(DATA FOR REVIEW Opens)
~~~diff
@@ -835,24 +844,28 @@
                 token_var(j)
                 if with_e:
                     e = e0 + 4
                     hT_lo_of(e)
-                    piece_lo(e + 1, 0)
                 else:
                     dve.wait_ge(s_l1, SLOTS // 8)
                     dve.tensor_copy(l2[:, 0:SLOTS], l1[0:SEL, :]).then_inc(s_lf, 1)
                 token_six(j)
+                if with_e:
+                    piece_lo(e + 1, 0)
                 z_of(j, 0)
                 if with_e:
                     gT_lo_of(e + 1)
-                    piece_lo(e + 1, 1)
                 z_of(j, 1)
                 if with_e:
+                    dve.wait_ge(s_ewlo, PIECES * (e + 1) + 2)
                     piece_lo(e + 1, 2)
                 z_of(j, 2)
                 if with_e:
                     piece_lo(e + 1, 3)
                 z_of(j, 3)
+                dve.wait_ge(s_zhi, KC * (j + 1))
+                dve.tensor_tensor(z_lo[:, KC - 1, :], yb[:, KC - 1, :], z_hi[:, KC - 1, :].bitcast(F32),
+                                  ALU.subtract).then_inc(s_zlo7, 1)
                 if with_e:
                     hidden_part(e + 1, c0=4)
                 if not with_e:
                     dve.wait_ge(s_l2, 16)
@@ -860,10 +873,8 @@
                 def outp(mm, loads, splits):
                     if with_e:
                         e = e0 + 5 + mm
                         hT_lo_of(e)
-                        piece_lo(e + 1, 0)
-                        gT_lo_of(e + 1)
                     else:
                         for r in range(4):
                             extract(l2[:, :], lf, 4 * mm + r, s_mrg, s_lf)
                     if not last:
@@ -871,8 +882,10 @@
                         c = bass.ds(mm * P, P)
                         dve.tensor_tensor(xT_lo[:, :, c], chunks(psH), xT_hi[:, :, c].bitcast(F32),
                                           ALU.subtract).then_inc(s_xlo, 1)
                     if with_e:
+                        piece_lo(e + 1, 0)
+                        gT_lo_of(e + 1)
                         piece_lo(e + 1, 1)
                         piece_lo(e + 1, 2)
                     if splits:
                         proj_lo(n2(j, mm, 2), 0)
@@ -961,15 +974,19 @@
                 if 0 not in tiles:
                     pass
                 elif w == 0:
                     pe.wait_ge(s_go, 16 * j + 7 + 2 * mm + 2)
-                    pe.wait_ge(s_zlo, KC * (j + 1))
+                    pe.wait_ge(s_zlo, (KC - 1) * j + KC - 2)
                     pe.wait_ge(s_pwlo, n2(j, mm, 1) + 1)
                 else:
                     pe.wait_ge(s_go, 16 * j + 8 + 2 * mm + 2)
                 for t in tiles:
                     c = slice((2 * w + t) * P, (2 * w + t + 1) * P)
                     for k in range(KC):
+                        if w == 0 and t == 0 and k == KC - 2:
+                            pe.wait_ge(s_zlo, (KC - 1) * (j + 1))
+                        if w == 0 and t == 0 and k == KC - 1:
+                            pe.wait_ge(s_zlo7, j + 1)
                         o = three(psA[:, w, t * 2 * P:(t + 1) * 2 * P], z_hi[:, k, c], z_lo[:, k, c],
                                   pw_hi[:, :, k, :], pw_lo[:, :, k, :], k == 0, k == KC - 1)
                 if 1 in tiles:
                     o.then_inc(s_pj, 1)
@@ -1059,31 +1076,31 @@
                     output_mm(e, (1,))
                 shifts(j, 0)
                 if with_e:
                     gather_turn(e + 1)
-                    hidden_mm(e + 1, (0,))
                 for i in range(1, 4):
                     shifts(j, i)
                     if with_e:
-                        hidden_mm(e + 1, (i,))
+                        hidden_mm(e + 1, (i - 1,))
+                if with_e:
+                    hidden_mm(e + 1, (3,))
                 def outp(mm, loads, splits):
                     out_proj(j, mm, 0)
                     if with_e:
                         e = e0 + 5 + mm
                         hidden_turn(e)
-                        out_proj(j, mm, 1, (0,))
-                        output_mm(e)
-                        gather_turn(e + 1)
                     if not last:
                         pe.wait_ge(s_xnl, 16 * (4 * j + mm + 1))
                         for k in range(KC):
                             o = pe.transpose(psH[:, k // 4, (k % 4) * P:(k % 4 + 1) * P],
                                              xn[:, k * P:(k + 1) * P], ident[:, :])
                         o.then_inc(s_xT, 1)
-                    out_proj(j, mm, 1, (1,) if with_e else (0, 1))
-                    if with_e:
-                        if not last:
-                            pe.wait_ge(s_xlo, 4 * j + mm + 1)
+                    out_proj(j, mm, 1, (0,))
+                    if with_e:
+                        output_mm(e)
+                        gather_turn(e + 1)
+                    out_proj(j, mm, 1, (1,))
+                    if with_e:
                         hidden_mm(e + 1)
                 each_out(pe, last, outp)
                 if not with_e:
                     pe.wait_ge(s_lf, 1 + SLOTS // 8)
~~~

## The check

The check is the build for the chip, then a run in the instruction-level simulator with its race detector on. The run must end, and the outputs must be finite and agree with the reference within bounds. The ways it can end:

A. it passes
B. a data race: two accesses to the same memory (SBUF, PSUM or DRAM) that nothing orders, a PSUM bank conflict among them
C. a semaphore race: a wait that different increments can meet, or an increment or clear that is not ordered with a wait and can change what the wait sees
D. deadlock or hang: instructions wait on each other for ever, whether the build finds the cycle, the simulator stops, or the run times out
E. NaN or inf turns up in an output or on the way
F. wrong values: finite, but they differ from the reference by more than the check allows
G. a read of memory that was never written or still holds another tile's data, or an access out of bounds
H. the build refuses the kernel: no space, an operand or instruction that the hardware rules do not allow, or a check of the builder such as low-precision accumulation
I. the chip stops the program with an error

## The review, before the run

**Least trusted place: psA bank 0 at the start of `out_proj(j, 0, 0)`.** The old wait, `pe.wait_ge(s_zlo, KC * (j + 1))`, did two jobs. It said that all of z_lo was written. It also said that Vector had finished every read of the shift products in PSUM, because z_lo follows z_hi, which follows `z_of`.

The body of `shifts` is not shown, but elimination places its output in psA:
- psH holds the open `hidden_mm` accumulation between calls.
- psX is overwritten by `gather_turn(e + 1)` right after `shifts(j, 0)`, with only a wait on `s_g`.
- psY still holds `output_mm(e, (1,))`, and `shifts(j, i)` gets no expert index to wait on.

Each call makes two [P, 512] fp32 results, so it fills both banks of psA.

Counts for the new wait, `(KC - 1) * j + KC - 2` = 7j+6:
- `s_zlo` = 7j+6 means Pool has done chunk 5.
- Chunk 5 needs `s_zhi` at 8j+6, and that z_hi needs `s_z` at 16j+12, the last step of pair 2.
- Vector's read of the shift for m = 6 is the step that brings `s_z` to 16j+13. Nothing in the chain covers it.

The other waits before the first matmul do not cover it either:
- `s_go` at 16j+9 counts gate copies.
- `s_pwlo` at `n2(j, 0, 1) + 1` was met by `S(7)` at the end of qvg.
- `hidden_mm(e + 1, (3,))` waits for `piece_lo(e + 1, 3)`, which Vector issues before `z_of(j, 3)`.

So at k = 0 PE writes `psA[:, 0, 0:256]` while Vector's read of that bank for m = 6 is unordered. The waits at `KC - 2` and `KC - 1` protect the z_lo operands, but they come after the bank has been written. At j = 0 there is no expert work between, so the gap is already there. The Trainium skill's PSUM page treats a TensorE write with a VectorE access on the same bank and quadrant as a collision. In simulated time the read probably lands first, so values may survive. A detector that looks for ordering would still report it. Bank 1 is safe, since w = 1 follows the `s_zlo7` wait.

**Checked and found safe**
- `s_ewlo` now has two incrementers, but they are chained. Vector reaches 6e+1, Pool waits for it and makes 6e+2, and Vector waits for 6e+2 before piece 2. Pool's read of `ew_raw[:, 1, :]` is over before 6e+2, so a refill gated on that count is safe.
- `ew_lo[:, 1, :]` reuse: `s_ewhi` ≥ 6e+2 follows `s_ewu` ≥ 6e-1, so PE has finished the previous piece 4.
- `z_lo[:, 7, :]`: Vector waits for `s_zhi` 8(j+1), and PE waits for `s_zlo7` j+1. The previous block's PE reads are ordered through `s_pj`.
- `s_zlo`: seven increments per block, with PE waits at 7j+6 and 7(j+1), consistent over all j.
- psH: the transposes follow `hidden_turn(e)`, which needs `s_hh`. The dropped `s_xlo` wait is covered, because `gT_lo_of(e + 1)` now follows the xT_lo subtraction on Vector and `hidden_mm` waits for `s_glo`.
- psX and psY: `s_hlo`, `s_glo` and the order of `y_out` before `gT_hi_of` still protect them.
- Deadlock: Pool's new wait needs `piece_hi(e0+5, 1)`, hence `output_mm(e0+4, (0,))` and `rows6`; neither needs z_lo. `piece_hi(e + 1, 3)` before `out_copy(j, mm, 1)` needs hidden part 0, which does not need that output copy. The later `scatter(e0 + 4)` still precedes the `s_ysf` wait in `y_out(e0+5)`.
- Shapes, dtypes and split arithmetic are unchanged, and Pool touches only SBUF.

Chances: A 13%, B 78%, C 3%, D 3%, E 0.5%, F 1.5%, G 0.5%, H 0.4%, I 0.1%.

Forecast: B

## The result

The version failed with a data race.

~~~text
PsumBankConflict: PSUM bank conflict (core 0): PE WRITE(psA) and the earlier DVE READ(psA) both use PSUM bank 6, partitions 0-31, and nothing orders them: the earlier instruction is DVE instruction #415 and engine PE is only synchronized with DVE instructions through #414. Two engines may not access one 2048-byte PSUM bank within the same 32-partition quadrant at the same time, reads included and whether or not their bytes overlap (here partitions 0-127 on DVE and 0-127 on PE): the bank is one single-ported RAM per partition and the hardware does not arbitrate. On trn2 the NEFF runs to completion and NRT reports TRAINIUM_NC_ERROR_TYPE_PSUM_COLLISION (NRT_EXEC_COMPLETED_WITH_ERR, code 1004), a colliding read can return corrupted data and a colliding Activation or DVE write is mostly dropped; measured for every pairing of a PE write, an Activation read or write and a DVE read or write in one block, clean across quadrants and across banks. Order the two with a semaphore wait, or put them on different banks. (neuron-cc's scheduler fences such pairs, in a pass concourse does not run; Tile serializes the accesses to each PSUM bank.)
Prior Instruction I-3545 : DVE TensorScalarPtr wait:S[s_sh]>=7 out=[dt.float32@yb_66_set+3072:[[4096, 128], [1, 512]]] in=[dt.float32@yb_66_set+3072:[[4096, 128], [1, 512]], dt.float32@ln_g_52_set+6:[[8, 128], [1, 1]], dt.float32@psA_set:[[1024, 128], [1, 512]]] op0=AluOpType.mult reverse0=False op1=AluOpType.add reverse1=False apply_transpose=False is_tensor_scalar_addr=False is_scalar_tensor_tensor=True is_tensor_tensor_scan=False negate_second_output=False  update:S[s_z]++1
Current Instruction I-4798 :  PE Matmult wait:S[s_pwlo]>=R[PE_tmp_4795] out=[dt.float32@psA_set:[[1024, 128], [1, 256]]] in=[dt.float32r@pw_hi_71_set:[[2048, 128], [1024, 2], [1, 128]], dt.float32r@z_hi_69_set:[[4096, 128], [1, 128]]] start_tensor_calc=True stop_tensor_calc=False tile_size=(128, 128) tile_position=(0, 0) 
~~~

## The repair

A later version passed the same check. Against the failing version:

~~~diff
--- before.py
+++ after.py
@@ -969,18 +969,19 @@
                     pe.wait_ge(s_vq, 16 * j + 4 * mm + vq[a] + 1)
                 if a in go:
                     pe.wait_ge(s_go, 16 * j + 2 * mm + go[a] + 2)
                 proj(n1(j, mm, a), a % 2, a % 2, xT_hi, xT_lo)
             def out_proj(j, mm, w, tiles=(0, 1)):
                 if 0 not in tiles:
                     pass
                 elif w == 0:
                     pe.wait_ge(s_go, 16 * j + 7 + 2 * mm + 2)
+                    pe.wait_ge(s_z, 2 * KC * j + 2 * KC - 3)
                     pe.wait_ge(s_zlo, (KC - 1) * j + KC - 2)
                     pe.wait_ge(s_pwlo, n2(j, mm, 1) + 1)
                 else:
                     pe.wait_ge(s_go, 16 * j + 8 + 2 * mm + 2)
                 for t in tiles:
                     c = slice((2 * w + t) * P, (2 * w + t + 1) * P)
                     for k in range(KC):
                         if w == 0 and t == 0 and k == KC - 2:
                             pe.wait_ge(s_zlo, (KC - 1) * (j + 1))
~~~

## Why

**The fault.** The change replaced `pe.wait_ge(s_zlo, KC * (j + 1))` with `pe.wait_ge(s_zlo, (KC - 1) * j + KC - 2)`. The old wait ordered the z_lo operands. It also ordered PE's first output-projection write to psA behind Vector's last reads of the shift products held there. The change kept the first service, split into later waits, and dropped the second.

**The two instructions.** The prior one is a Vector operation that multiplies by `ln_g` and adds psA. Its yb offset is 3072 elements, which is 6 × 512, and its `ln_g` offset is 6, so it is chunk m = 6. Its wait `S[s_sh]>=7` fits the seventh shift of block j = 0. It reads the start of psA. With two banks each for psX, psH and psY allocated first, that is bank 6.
(DATA FOR REVIEW Closes)
EXERCISE BRIEF: Quote, word for word, every line from the top of the entries through the line that holds "dve.wait_ge(s_l1, SLOTS //".

SOLVED PROBLEM:
~~~diff
@@ -835,24 +844,28 @@
                 token_var(j)
                 if with_e:
                     e = e0 + 4
                     hT_lo_of(e)
-                    piece_lo(e + 1, 0)
                 else:
                     dve.wait_ge(s_l1, SLOTS // 8)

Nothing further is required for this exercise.